In today’s Academic Minute, Dr. Jennifer Clack of the University of Cambridge reveals how recent discoveries are providing paleontologists with a better understanding of the development of early tetrapods.

Jennifer Clack is Professor and Curator of Vertebrate Paleontology at the University of Cambridge. She is currently working to reconstruct chroniosuchians, an enigmatic group of tetrapods from the Late Permian and Early Triassic periods. Her work has appeared in a number of peer-reviewed journals and in 2002 she published, Gaining Ground: The Origin and Evolution of Tetrapods.

About Dr. Clack

Dr. Jennifer Clack, University of Cambridge – Early Tetrapod Development

The move onto land by vertebrates is one of the major events in evolution.

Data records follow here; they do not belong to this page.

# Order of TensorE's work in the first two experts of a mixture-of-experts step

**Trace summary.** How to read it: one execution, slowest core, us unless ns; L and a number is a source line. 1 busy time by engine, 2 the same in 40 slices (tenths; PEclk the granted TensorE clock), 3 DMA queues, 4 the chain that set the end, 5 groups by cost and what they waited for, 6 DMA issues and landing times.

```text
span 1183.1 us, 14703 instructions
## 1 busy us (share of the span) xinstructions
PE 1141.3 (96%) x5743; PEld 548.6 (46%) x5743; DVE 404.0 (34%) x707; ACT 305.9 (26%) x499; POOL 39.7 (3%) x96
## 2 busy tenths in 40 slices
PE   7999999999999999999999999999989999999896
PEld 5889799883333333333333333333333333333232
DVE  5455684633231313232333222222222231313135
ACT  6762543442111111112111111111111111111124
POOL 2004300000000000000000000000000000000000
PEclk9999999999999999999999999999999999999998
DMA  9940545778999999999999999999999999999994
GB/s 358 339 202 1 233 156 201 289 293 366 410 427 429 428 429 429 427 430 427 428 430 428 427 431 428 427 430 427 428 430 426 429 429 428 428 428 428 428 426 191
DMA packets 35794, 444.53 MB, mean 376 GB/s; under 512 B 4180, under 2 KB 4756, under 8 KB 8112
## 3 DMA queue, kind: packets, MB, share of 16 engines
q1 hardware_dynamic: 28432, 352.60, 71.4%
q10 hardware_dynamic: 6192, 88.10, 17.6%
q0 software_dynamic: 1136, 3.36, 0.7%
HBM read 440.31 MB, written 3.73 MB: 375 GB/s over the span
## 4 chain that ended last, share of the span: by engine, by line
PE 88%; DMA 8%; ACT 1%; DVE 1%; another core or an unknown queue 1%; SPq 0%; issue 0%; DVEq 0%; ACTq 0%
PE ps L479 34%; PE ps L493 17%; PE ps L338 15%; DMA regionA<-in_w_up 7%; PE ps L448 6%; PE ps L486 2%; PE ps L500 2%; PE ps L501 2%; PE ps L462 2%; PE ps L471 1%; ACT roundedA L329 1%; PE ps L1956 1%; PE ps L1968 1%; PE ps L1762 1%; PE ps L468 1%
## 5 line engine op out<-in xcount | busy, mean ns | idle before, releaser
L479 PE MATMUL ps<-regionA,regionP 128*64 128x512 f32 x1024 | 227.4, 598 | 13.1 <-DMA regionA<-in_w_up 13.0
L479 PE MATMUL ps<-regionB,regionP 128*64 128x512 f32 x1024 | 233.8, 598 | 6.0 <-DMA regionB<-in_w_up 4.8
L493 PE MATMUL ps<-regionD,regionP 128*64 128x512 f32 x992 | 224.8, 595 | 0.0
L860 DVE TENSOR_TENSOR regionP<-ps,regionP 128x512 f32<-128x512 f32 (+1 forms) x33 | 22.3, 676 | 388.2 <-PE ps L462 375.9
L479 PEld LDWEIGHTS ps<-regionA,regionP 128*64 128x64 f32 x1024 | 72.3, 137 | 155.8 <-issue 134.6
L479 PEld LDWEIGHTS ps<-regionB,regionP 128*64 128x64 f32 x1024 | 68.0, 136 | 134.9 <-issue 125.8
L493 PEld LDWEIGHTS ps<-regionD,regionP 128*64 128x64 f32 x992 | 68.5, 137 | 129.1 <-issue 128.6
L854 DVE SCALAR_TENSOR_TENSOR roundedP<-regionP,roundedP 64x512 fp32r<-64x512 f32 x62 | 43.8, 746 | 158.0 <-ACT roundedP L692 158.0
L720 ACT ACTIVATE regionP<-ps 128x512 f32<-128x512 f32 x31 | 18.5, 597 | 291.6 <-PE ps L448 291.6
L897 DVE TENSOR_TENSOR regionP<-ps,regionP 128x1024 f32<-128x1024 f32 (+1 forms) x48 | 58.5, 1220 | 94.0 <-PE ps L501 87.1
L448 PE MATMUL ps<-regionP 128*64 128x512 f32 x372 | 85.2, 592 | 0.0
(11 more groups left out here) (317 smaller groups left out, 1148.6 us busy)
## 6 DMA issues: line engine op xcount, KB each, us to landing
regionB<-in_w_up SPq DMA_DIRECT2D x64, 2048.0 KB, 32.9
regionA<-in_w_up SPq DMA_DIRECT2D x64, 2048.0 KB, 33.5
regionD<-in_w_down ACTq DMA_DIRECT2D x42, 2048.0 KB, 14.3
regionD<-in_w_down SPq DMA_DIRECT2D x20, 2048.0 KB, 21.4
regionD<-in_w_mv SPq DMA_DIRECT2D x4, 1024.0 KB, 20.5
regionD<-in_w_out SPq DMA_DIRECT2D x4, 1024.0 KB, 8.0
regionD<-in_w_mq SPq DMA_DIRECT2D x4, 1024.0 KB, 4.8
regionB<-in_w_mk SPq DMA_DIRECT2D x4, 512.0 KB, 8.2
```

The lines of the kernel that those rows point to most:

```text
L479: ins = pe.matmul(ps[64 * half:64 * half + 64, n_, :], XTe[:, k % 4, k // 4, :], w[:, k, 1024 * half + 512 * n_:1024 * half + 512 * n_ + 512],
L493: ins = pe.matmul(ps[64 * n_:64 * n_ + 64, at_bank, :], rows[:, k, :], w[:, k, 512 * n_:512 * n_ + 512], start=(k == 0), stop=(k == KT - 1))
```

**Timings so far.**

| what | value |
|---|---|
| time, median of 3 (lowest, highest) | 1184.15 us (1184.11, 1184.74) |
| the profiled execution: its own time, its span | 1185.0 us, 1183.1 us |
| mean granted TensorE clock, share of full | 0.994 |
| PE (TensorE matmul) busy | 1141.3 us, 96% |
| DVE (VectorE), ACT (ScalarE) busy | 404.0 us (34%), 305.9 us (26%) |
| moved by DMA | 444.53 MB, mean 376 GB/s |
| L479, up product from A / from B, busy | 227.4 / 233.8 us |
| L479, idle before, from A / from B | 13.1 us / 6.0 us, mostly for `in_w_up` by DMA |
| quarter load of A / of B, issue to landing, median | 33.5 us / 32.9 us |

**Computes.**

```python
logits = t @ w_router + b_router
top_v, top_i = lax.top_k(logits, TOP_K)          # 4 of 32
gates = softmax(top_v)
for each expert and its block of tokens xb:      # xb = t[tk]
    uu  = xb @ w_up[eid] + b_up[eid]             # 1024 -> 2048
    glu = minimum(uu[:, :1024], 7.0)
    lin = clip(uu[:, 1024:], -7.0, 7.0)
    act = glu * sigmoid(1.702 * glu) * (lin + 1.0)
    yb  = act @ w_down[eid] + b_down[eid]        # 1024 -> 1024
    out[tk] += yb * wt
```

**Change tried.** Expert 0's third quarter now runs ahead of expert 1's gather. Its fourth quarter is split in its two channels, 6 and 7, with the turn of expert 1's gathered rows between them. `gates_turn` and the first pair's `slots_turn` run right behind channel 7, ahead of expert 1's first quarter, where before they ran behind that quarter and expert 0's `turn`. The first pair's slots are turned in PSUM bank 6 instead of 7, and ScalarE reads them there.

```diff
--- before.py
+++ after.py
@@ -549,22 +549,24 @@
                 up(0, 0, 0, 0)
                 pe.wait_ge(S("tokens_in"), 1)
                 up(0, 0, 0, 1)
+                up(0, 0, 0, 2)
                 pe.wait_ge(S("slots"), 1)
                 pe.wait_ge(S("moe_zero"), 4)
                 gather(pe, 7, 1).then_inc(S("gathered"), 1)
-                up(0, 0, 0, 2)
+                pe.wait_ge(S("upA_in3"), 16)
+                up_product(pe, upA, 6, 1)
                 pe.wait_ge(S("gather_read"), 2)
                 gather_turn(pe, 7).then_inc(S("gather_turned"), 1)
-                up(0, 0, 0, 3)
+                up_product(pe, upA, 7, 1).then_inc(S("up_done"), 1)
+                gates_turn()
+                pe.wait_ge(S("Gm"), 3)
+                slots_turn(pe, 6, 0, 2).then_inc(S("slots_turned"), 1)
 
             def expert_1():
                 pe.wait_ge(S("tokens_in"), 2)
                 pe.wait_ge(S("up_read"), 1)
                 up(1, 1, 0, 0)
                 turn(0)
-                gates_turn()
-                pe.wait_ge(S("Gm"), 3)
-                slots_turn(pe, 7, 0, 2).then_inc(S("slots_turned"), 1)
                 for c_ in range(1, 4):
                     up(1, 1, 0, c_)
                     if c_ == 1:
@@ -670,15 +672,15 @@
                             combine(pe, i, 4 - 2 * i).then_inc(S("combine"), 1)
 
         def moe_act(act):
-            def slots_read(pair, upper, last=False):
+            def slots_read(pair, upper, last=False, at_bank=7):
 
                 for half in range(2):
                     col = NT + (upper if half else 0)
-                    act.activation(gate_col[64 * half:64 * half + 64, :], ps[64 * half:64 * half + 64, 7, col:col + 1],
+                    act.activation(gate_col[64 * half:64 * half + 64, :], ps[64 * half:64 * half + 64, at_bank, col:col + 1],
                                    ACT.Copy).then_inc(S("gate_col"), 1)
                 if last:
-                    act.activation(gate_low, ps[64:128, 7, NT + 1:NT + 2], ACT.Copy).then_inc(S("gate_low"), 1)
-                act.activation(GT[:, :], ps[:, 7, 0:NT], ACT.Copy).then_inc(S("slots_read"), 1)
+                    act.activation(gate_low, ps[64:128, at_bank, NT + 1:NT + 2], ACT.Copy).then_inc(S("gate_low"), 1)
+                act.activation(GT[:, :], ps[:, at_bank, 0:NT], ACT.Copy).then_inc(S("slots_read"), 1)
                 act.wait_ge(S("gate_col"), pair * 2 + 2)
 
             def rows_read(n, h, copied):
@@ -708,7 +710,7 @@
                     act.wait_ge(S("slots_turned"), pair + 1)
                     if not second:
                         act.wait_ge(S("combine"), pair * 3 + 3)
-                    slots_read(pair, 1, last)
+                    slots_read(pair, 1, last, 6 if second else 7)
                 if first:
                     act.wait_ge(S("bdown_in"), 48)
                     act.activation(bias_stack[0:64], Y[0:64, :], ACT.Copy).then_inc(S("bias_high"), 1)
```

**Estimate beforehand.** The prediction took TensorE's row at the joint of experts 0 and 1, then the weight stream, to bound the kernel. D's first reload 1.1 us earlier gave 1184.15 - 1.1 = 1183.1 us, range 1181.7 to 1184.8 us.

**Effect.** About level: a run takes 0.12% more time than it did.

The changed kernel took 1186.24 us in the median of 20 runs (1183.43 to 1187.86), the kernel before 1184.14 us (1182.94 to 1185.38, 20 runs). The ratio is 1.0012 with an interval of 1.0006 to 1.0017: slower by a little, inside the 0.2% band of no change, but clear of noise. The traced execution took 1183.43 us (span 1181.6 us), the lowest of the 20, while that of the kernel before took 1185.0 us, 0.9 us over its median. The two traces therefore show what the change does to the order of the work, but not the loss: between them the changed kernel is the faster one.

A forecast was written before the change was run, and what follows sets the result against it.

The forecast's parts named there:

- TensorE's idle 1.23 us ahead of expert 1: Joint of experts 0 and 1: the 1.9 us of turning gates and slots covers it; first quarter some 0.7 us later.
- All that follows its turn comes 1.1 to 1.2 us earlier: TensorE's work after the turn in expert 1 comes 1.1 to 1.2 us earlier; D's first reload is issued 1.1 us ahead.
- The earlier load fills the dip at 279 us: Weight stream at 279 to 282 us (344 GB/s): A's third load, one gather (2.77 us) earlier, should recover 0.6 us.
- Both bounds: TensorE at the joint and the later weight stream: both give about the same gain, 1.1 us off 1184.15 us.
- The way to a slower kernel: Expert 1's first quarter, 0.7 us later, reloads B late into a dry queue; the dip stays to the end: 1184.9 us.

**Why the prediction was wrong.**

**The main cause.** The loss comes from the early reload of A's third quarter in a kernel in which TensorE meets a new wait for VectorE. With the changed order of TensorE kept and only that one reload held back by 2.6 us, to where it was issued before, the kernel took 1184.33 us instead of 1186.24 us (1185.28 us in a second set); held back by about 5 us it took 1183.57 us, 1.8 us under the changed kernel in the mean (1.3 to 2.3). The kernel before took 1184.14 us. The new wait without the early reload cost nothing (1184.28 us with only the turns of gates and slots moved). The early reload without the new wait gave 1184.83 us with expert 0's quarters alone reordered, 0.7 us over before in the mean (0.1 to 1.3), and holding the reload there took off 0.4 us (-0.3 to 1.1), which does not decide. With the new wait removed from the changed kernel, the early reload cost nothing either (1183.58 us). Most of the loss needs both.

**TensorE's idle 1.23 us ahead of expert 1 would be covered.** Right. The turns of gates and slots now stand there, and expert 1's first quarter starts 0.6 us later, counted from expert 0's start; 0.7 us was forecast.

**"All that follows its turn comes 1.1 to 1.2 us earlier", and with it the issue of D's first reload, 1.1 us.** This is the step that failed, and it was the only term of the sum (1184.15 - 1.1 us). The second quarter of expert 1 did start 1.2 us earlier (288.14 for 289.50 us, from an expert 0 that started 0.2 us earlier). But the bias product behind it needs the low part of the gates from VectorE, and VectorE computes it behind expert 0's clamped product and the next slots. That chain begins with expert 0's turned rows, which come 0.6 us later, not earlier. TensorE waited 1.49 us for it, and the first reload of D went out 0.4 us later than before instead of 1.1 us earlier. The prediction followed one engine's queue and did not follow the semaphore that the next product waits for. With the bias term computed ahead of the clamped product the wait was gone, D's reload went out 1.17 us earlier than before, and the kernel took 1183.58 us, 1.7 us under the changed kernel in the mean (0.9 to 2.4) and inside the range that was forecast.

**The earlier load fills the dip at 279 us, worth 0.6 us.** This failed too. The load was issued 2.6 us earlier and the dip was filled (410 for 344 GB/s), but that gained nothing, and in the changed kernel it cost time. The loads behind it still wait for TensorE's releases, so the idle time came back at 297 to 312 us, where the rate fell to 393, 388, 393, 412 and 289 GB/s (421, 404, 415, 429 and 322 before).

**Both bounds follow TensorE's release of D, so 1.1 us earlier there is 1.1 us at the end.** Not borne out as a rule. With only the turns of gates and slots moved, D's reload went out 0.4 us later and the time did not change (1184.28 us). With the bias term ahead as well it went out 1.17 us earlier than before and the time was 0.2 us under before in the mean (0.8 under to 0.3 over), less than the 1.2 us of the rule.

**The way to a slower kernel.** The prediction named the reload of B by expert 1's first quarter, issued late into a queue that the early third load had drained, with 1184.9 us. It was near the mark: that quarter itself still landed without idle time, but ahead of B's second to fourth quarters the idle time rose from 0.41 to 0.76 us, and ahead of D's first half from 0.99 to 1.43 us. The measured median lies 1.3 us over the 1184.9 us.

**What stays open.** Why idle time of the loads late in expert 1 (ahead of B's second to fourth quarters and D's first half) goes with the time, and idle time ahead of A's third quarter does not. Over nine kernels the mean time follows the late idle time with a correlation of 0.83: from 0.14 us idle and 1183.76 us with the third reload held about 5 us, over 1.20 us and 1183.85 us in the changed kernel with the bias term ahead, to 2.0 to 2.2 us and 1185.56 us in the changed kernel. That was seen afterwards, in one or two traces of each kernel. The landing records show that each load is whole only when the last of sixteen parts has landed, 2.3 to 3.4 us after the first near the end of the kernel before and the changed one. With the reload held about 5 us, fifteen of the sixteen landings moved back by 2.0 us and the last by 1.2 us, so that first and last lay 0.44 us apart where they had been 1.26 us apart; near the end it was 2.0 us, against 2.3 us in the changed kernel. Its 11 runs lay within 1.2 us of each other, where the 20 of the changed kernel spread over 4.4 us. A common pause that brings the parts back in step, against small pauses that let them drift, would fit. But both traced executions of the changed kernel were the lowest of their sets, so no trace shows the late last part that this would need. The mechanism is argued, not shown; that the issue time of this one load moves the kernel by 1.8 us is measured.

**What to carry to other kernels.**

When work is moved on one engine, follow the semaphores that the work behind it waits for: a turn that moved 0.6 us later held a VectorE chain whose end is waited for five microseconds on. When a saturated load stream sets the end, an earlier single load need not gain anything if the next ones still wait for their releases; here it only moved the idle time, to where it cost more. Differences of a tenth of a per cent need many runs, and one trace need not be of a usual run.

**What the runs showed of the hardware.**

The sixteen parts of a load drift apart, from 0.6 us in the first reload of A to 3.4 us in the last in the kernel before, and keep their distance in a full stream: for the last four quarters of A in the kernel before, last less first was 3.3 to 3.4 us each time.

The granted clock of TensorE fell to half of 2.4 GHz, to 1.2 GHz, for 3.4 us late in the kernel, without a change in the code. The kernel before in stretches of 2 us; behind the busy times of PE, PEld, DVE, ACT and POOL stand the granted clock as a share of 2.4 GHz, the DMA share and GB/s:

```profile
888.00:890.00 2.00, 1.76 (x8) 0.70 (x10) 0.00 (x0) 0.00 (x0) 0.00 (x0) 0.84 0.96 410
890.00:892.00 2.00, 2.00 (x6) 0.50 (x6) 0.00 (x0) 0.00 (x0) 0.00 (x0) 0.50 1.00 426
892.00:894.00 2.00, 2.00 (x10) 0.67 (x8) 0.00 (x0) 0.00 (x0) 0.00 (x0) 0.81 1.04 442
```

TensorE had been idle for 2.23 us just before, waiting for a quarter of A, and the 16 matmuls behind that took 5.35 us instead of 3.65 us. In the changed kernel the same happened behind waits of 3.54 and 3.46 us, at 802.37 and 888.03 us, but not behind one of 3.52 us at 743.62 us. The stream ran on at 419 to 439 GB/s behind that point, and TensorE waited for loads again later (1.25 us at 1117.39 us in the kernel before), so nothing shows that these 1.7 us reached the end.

In the Late Devonian period, about 365 million years ago, animals with limbs with digits (fingers and toes) called ‘tetrapods’, were evolving from their fish ancestors with fins. But the ones we know were predominantly aquatic, and a mass extinction seems to have wiped out most of these early pioneers.

For the next 20 or so million years, there is almost no evidence of limbed tetrapods in the fossil record. Very little is known about how, when, or under what circumstances, the key transition to land living was made.

Exciting finds made over the last few years have changed the picture quite dramatically, from one of sparsity to one of abundance. In southern Scotland, palaeontologists have discovered four sites whose ages span this gap in the fossil record. In one, a whole ecosystem changing through time has been revealed in a series of rock beds from a river. A large number of tetrapod fossils have been found from three of these levels. The fossils also include fish, arthropods (like millipedes), and plants. At another site, a sequence of vertical strata through this time period have given us tetrapods from five different levels from successive ages.

This new information should provide unprecedented information about the early evolution of life on land. Modern plant groups and modern members of the fish fauna also radiated during this time, and the ecosystems of today were born.